[Records from a data collection]
*** Block opens ***

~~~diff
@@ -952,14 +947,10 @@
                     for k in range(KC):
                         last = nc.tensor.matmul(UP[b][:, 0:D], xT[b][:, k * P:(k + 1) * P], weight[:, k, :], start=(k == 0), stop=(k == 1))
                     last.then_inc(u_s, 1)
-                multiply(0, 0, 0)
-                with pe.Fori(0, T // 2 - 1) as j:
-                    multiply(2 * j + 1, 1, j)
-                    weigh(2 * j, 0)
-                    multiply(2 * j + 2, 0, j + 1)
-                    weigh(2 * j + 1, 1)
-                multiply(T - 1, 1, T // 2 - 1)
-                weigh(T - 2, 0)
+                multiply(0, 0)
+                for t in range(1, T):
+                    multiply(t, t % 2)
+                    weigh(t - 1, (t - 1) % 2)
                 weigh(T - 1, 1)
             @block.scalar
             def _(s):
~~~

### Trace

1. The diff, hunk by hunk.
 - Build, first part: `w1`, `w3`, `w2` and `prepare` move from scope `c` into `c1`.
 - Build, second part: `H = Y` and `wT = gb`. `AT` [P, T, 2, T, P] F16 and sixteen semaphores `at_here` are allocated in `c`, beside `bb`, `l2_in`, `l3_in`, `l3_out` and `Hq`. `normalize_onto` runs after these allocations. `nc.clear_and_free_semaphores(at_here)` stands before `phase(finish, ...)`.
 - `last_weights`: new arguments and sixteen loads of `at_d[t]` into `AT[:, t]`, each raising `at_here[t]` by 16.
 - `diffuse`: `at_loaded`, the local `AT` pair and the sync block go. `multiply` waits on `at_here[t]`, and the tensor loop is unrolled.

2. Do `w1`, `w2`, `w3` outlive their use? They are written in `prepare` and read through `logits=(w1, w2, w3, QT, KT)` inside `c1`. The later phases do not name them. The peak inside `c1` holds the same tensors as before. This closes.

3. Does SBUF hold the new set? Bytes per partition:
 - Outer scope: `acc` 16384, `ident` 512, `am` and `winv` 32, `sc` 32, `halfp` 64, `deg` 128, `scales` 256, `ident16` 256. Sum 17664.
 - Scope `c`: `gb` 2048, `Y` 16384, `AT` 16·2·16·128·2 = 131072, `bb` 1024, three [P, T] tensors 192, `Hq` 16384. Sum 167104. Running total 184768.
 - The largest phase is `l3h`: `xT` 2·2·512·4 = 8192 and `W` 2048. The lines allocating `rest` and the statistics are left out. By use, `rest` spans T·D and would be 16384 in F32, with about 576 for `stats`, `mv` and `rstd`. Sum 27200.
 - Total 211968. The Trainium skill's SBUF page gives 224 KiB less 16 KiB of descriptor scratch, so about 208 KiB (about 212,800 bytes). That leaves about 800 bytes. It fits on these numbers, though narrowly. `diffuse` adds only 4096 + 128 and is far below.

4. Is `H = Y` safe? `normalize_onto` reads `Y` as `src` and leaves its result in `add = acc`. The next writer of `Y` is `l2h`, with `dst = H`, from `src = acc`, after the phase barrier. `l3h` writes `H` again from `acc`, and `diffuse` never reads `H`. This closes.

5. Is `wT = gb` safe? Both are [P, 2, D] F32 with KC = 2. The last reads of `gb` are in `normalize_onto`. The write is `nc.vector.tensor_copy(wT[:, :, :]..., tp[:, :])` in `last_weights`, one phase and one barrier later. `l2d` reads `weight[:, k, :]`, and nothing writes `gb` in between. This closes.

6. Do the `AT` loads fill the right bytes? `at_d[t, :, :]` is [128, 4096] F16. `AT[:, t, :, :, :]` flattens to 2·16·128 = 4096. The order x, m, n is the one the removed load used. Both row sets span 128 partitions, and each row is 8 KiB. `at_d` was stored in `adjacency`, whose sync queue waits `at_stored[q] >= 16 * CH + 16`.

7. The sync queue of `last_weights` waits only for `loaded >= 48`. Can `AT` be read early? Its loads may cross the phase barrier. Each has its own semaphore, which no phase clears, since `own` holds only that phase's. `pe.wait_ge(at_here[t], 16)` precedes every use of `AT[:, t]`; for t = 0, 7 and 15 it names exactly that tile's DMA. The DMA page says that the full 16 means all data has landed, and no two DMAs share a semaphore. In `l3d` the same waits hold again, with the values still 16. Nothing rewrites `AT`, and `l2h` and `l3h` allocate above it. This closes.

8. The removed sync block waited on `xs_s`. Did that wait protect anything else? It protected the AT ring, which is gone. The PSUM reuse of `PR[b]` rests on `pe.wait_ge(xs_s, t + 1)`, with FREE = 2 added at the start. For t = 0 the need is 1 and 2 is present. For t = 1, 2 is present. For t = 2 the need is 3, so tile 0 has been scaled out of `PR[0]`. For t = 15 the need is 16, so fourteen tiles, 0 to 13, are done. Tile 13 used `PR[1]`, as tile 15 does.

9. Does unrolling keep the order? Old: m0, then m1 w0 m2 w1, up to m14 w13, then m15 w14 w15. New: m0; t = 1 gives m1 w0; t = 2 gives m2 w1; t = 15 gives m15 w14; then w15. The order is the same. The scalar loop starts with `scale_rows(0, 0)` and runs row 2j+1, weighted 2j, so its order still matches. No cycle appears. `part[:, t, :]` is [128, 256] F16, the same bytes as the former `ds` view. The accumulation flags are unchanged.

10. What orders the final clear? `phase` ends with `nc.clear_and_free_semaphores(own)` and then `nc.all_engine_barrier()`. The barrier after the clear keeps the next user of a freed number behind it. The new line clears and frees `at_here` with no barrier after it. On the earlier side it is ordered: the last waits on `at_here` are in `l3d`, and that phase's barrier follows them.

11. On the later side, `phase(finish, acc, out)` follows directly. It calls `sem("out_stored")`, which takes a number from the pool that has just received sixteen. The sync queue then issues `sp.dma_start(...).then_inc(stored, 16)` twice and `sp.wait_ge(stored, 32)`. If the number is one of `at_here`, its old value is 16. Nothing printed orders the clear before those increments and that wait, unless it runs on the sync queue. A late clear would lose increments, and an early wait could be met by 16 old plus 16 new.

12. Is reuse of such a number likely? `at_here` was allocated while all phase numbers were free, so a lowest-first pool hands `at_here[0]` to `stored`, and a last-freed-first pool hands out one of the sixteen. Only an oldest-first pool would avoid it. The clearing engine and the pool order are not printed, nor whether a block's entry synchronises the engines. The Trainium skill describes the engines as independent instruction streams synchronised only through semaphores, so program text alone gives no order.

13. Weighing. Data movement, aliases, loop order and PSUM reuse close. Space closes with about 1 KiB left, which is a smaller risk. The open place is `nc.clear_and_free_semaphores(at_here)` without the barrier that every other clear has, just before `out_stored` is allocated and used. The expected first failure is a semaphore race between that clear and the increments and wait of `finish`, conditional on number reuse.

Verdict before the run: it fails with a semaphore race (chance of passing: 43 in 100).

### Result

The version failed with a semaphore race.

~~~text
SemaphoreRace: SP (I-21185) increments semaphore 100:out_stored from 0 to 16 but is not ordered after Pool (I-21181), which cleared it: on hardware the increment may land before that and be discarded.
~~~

*** Block closes ***

Using the records above, repeat exactly the lines from the first one through the line with "- Build, first".

Written solution:
~~~diff
@@ -952,14 +947,10 @@
                     for k in range(KC):
                         last = nc.tensor.matmul(UP[b][:, 0:D], xT[b][:, k * P:(k + 1) * P], weight[:, k, :], start=(k == 0), stop=(k == 1))
                     last.then_inc(u_s, 1)
-                multiply(0, 0, 0)
-                with pe.Fori(0, T // 2 - 1) as j:
-                    multiply(2 * j + 1, 1, j)
-                    weigh(2 * j, 0)
-                    multiply(2 * j + 2, 0, j + 1)
-                    weigh(2 * j + 1, 1)
-                multiply(T - 1, 1, T // 2 - 1)
-                weigh(T - 2, 0)
+                multiply(0, 0)
+                for t in range(1, T):
+                    multiply(t, t % 2)
+                    weigh(t - 1, (t - 1) % 2)
                 weigh(T - 1, 1)
             @block.scalar
             def _(s):
~~~

### Trace

1. The diff, hunk by hunk.
 - Build, first part: `w1`, `w3`, `w2` and `prepare` move from scope `c` into `c1`.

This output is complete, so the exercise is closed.